Global unemployment forecast
Experts of the Center for the Development of Human Resources JSC (hereinafter referred to as the MDTD), having analyzed the trends in the global labor market caused by the consequences of the coronavirus pandemic, concluded that one should not expect that the unemployment rate in the world, which increased in 2020, will return to normal in the current or next year.
World GDP declined 3.6% in 2020, according to the World Bank, the worst record on record since 1961. Even the 2009 global financial crisis cost the world 1.7% of lost GDP. The global unemployment rate rose to 6.5% in 2020 amid the crisis, compared to 5.4% in 2018-2019. It is expected to decline slightly to 6.3% in 2021. Currently, there is also a downward trend in the unemployment rate, which rose significantly during the pandemic.
So, if in December 2019 this value was 5.3% for the OECD countries as a whole, then in April 2020 it was already 8.8%, and this growth rate was unprecedented in the modern history of the organization. In just 4 months, 20.4 million people joined the ranks of the unemployed, and their total number increased 1.6 times, from 35.5 to 55.9 million people.
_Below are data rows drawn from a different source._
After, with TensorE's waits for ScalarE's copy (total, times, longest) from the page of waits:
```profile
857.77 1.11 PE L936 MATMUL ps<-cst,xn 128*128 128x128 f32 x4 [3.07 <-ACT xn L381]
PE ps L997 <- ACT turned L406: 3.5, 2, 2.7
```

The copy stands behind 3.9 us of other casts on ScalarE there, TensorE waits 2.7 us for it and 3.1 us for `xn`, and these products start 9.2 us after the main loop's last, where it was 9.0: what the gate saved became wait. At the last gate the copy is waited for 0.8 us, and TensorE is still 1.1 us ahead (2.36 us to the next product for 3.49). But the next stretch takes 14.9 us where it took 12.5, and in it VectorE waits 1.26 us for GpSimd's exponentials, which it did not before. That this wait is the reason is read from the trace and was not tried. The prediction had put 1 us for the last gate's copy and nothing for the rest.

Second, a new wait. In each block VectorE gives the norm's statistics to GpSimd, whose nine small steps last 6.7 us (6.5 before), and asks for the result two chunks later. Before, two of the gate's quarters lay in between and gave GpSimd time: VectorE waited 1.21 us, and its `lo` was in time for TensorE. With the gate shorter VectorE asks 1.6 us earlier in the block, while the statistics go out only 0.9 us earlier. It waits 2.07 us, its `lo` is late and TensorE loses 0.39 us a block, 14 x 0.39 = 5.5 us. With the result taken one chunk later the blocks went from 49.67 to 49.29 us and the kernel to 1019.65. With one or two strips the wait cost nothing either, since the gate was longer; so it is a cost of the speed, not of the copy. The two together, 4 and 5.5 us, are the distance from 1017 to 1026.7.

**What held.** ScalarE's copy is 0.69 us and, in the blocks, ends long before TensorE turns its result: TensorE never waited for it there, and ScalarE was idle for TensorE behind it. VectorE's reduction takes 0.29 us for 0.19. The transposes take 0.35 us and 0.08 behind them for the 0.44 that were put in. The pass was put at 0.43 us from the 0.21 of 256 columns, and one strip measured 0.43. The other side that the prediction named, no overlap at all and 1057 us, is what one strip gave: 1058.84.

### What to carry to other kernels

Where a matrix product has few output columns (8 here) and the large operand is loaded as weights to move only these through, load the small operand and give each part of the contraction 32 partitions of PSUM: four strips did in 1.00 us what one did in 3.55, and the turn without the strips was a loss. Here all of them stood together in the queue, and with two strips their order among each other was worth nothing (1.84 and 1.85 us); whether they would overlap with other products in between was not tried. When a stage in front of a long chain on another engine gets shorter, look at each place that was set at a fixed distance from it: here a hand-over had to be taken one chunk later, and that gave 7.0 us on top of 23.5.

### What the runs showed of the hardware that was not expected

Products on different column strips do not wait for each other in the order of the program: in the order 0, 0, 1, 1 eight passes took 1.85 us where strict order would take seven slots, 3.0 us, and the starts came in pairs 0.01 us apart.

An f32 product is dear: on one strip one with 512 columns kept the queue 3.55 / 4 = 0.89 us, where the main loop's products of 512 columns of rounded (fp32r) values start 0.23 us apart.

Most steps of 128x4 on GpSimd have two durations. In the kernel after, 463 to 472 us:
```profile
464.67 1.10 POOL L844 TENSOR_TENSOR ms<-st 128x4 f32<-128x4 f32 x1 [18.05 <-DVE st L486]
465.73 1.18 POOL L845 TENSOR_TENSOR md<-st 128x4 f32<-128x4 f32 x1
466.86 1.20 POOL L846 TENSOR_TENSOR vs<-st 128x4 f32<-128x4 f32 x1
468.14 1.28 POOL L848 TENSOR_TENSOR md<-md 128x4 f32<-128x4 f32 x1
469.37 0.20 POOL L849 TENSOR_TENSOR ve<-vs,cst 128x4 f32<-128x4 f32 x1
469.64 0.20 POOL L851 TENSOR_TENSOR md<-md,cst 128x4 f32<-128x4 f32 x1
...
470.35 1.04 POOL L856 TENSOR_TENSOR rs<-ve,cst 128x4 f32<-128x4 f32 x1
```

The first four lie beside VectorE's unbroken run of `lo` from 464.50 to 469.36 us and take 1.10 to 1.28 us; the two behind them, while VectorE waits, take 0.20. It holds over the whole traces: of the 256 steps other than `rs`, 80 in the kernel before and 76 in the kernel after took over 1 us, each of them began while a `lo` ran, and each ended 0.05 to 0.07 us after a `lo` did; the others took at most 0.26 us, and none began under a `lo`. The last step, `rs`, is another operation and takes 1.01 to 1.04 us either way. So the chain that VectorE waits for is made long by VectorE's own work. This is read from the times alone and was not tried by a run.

However, by May 2021, the number of unemployed had dropped to 43.5 million people, or 12.4 million people compared to the peak in April last year. “The aggregate unemployment rate in OECD countries is expected to decline to 6.6% in 2021 compared to 7.1% last year, but will remain above the pre-crisis level of 2019 – 5.4%. Even in 2022 it is expected that this figure will decrease only to 6%, ”said Dmitry Shumekov, Director of the Forecasting Department of the MDTD.
Since many people did not formally lose their jobs and kept in touch with the workplace while on forced leave, an alternative to unemployment is the indicator of hours worked. Thus, according to the ILO, in just the last year, the amount of hours worked decreased globally by 8.8%, which means the loss of 303 million full-time jobs (hereinafter – RMPZ). In terms of regions, the largest losses were incurred by the economies of countries with lower middle income, where they amounted to 11.3% (132 million RMPZ).
Countries with high incomes lost only 8.3% (46.3 million RMPZ), with incomes above the average level – 7.3% (110 million RMPZ), with low incomes – 6.7% (15 million RMPZ).
The G20 countries lost a total of 195 million RLM in 2020, or 8.5% of hours worked, and in 2021, their losses will decrease by three times and amount to 68.2 million RLM, which corresponds to a 3% reduction in hours worked. The worst affected countries in this regard were Peru, where the reduction in hours worked was 27.5%, Honduras (24.3%), Panama (23.5%), Argentina (21%). In the United States, losses amounted to 9.2%, the EU, which is part of 27 countries, lost 8.3%, and the United Kingdom – 12.8%. The losses of the largest economies of the European Union (Germany, France and Italy) amounted to 6.3%, 8.4% and 13.5%, respectively. In the largest Asian economies, the number of hours worked decreased as follows: in China – by 4.1%, Japan – by 5.4%, India – by 13.7%.
In Kazakhstan, according to the ILO, due to the COVID-19 crisis in 2020, the time worked by workers in the economy as a whole decreased by 11.5% compared to the previous year, and the loss of working time, expressed in the number of full-time jobs (40 hours per week), amounted to 939.2 thousand units. In neighboring countries, the reduction in lost working time ranges from 8.5% in the Russian Federation and Uzbekistan to 11.7% in Kyrgyzstan.
On a quarterly basis, the second quarter of 2020 was the hardest for the world economy, when the amount of hours worked decreased by 18.2% compared to the last quarter of 2019, while losses in the first quarter were only 5.2%. But already in the third quarter. the quarter, losses fell to 7.2%, and in the fourth – to 4.6%.
The ILO expects that in 2021, global losses will more than halve compared with losses in 2020 and will amount to 3.5%, or 122 million RMPZ. Of these losses, lower-middle-income countries will account for 42.4 million RISM, or 35%, for upper-middle-income countries, 49.5 million RISM (41%), while losses for high-income countries will amount to only 22 million RMPZ, with low – 8.1 million RMPZ.